Y el regreso es maduro, más profundo, enfrentando un tema del que poco se habla: las drogas. Con un acercamiento muy argentino, real y nada melodramáico, Kamín y su coguionista Adriana Man plantean una sociedad dividida entre un grupo de adolescentes desempleados, y drogadictos, y unos mayores, no mucho más coherentes, aunque seguramente más hipócritas.
Los protagonistas, de mundos aparentemente diferentes, son Vito -impecable y revelador trabajo que consagra a Mariano Torre como uno de los actores jóvenes con más proyección- y a la “Torda”, la doctora, una segura y maleable Silvina Segundo. Ellos son vecinos, él aspirante a futbolista abandonado a las drogas; ella madre de familia traicionada por un marido del cual se separa (Mario Pasik) y aferrada a una piola amiga fiel (Verónica Llinás). Entre ellos dos irán mostrando las historias de este barrio poblado por la bandita de la plaza, en la que destacan la “gorda” motoquera –una maravillosa Vanesa Wainberg, que ya había descollado como la hija de Pinti en “Arregui”-, y el gringo, un pastillero adicto a los fierros, muy bien interpretado por Javo Rocha. Entre las madres de ambos, representantes de las dos clases sociales, aportan su oficio y algo más, en la pobreza Leonor Manso, y en la riqueza Cristina Banegas.

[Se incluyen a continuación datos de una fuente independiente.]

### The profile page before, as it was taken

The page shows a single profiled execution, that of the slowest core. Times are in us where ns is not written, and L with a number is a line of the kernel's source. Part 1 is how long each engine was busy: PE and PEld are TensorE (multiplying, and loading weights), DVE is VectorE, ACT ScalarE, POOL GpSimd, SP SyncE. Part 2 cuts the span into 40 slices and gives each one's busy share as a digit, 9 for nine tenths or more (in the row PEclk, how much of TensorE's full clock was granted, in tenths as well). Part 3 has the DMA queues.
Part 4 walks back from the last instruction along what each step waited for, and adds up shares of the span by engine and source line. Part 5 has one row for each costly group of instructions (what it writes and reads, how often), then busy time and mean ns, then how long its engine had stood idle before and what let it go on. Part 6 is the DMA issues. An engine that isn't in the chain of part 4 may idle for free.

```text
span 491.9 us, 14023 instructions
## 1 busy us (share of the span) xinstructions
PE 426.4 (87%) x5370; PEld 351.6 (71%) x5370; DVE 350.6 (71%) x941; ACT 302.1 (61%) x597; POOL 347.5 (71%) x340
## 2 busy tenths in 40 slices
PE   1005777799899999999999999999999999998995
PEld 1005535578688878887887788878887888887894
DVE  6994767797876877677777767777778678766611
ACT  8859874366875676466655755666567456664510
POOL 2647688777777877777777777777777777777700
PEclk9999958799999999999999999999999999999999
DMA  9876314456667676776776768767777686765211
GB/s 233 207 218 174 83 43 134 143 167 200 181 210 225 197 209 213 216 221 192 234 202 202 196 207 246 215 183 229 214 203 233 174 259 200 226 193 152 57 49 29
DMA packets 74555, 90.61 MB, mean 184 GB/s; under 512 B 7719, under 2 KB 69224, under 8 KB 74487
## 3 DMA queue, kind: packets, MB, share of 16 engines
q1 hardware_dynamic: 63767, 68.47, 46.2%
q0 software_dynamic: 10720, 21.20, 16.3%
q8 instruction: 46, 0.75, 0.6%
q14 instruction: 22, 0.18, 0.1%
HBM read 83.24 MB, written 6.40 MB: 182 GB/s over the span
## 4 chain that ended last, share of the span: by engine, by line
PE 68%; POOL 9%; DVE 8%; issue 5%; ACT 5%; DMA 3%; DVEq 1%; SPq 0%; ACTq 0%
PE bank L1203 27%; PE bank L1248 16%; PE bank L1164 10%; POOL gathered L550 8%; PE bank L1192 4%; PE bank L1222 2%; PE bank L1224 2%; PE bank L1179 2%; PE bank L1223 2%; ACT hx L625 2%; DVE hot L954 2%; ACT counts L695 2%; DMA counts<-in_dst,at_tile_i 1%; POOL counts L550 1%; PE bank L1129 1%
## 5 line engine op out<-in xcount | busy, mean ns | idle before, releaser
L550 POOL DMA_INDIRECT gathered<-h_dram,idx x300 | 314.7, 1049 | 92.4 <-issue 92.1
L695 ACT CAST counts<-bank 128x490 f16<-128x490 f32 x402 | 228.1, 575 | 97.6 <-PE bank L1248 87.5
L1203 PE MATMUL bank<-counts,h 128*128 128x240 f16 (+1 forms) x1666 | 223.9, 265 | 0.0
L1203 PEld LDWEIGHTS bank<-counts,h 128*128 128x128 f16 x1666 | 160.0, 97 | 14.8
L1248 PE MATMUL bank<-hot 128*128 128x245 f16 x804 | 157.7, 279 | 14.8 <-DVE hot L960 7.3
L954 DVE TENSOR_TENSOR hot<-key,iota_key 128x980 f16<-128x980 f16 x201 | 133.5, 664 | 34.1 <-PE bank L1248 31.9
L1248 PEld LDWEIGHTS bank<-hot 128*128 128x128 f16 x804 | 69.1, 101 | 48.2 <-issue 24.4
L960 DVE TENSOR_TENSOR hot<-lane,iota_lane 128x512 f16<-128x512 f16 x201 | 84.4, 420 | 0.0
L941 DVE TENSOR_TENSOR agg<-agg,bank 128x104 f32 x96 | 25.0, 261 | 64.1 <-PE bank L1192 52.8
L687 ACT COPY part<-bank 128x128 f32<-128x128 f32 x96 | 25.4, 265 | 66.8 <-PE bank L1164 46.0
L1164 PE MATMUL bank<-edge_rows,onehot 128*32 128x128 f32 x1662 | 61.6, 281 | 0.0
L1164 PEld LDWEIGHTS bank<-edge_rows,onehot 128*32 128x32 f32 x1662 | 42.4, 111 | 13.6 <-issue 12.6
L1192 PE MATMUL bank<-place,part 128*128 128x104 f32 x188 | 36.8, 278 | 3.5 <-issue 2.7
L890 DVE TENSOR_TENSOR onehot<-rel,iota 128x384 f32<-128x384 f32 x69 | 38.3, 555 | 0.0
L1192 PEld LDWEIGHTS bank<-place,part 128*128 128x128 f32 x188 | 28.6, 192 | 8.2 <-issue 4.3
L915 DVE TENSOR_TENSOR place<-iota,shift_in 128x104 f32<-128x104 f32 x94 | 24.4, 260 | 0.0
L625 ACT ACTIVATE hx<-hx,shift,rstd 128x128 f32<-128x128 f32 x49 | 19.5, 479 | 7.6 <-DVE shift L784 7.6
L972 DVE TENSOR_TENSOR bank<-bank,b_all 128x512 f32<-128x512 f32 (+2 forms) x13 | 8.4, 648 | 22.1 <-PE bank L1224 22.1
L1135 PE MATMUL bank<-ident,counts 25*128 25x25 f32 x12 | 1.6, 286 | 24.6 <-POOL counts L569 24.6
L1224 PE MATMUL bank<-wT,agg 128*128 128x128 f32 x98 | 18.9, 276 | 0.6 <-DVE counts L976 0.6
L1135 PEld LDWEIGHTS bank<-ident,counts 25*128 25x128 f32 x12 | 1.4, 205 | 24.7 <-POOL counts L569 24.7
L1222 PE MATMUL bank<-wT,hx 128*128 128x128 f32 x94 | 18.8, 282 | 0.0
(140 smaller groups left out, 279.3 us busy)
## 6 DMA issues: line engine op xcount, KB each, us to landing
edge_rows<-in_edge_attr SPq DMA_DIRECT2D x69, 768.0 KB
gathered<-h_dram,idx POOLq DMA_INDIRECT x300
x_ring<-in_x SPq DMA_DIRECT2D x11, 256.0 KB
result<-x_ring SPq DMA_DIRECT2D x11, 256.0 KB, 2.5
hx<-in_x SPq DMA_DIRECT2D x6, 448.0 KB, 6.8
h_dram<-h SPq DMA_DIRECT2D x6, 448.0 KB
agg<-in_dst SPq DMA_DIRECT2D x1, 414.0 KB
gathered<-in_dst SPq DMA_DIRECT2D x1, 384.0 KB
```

Vito no puede volver al fútbol ni abandonar las drogas, la doctora se recibe y encausa su nueva vida. Y entre estos dos personajes, muy bien apoyados, en la profundidad de la composición de todos los miembros de la banda, se irán entremezclando las historias y nos llevarán en un duro entretenimiento, muy bien contado por una cámara ágil y experta.
Un regreso más que elocuente para Kamín, que deja sin respuestas los planteos del film, y con el cual uno se pregunta por qué tardó tanto en volver a filmar, si puede hacerlo de esta manera.